Часы в библиотеке служили отдохновением, отрадой. Остальное же наводило на грустные размышления. И когда Вигель, служивший в Кишинёве, пригласил его к себе, Пушкин, испросив разрешение (без этого ни шагу), уехал в Кишинёв отдохнуть, повидаться с Инзовым, с Алексеевым, Горчаковым, Липранди.

Он пробыл в Кишинёве две недели. Вернулся в Одессу 28 марта.

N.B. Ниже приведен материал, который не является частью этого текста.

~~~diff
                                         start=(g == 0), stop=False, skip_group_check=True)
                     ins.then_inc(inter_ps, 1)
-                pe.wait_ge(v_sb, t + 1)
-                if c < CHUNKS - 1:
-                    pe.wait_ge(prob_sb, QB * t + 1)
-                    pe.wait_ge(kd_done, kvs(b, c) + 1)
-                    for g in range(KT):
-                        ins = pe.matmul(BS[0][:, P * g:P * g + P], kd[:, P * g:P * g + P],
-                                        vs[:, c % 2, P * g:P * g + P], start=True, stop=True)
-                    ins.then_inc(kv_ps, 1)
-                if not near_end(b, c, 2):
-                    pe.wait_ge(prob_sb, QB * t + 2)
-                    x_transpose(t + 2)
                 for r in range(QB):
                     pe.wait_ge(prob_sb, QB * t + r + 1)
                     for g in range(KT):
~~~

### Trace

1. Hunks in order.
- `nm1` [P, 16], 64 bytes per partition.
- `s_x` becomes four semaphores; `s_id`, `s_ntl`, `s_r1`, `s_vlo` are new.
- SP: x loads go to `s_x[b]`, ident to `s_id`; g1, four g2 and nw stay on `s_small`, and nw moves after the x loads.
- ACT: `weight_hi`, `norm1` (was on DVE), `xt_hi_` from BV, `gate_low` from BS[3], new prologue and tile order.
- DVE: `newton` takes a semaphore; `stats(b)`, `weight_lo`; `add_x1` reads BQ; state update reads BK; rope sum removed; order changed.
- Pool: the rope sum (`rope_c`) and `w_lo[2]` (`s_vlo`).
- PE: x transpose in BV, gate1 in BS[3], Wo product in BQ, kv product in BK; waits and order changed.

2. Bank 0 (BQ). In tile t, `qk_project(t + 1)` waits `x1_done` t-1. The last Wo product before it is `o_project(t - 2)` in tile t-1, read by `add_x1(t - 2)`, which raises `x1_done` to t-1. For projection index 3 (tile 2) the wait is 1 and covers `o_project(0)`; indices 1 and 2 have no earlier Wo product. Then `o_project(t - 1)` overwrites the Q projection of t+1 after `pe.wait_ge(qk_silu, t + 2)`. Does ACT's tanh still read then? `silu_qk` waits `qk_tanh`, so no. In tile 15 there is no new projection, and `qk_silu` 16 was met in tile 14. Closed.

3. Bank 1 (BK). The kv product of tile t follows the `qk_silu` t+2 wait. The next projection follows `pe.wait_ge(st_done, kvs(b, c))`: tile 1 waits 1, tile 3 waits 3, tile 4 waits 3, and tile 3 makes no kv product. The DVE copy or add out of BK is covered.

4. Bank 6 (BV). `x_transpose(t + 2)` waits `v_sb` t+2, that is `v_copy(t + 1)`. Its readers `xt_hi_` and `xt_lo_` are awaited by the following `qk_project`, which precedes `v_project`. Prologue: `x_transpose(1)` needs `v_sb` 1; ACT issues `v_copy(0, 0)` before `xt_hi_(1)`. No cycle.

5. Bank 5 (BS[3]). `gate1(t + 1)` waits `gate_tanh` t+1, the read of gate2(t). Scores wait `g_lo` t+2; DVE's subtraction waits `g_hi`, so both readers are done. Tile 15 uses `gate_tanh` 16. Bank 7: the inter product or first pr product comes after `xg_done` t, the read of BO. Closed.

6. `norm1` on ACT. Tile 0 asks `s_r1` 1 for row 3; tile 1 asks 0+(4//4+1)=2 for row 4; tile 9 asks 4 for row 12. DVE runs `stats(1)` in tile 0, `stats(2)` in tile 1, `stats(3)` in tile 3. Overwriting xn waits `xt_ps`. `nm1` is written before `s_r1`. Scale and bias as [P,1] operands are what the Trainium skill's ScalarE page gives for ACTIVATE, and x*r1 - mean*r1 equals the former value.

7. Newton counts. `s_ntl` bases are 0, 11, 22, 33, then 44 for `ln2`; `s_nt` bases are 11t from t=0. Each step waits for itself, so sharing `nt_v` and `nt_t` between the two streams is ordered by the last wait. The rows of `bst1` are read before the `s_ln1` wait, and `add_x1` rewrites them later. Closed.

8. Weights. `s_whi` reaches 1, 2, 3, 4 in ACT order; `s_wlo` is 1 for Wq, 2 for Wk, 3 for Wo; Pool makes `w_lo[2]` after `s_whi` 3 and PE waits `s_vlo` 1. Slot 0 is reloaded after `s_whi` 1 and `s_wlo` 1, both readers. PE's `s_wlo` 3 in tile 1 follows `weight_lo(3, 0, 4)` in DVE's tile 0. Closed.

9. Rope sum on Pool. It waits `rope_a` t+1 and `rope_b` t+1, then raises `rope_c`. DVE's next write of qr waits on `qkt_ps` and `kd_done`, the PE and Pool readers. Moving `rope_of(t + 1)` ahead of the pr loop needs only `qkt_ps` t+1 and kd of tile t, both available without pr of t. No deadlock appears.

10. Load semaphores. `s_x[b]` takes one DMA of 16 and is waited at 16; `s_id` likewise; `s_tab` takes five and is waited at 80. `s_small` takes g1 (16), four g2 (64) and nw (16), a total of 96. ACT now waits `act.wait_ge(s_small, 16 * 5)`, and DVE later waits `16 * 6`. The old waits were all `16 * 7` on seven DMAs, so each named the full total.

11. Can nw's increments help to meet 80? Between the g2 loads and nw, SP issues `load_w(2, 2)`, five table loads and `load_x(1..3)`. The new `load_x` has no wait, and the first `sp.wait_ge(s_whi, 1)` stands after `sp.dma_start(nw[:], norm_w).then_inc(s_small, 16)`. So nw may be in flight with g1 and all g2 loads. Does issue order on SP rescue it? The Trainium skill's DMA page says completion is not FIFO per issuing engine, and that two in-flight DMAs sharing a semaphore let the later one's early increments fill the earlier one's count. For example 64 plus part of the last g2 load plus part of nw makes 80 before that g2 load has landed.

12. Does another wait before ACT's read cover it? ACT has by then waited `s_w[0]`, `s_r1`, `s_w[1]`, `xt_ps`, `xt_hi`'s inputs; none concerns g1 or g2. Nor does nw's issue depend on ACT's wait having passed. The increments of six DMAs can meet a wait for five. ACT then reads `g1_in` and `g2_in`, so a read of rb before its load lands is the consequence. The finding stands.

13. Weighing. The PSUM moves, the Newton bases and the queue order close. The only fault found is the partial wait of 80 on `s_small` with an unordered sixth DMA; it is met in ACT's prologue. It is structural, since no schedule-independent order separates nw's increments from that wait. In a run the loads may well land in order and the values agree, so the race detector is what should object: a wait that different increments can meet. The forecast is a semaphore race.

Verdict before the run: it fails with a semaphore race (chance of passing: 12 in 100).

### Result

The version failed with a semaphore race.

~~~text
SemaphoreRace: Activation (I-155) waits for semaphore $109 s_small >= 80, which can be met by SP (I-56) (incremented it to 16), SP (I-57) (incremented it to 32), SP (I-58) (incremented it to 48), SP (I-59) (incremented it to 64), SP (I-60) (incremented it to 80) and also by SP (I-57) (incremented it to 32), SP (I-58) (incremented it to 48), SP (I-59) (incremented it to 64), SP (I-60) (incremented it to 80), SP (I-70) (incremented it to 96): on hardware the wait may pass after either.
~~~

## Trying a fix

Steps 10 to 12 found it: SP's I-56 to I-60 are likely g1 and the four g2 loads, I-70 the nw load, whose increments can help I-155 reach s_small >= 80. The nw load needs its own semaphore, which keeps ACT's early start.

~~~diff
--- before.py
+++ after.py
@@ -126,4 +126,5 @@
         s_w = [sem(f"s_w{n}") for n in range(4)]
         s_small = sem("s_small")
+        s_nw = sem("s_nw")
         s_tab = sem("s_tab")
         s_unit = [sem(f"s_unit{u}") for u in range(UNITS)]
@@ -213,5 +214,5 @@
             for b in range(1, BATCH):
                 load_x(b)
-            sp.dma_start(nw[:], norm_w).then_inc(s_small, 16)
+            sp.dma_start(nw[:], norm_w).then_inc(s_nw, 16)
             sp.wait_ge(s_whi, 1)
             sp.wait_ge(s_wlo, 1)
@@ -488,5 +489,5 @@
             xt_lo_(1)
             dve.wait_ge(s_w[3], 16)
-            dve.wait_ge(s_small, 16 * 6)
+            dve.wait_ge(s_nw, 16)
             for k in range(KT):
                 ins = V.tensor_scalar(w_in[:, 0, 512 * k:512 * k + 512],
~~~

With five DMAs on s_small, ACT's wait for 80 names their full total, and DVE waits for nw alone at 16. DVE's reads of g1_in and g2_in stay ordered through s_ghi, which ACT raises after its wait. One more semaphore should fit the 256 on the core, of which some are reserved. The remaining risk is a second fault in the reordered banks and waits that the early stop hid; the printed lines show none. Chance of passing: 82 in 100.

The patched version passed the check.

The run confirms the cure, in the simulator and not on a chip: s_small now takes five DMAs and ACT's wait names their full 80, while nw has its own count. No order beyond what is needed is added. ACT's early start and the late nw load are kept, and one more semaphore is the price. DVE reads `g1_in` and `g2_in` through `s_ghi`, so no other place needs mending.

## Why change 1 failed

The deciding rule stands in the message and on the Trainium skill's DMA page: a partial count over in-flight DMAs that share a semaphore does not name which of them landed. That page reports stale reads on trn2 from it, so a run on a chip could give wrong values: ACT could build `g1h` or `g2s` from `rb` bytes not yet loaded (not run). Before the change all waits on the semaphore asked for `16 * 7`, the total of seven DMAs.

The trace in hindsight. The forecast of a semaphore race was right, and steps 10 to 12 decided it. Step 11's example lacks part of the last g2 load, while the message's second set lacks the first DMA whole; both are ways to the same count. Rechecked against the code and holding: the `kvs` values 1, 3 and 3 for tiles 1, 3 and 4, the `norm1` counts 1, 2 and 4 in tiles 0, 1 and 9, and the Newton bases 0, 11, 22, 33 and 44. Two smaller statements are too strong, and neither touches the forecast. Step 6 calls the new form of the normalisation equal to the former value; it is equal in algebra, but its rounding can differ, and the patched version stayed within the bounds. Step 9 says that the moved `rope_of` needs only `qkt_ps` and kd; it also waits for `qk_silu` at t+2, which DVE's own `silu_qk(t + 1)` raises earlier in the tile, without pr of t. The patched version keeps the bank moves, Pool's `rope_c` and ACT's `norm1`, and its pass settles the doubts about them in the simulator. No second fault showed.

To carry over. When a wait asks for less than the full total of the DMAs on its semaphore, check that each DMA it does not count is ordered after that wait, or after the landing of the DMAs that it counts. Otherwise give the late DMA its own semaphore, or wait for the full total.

А за четыре дня до этого Воронцов отправил в Петербург письмо к графу Нессельроде, где писал следующее: «Граф, Вашему сиятельству известны причины, по которым не столь давно молодой Пушкин был отослан с письмом от графа Каподистрия к генералу Инзову. Когда приехал я сюда, генерал Инзов представил его в моё распоряжение и с тех пор он живёт в Одессе, где находился ещё до моего приезда, в то время как генерал Инзов был в Кишинёве. Я не могу пожаловаться на Пушкина за что-либо; напротив, он, кажется, стал гораздо сдержаннее и умереннее прежнего, но собственные интересы молодого человека, не лишённого дарований, заставляют меня желать его удаления из Одессы. Главный недостаток Пушкина — честолюбие. Он прожил здесь сезон морских купаний и имеет уже множество льстецов, хвалящих его произведения; это поддерживает в нём вредное заблуждение и кружит ему голову тем, что он замечательный писатель, в то время как он только слабый подражатель писателя, в пользу которого можно сказать очень мало (Лорда Байрона)… Удаление его отсюда будет лучшая услуга для него. Не думаю, что служба при генерале Инзове что-нибудь изменит, потому что хотя он и не будет в Одессе, но Кишинёв так близок отсюда, что ничто не помешает его почитателям ездить туда; да и в самом Кишинёве он найдёт в молодых боярах и молодых греках скверное общество. По всем этим причинам я прошу Ваше сиятельство довести об этом деле до сведения государя и испросить его решения. Если Пушкин будет жить в другой губернии, он найдёт более поощрителей к занятиям и избежит здешнего опасного общества».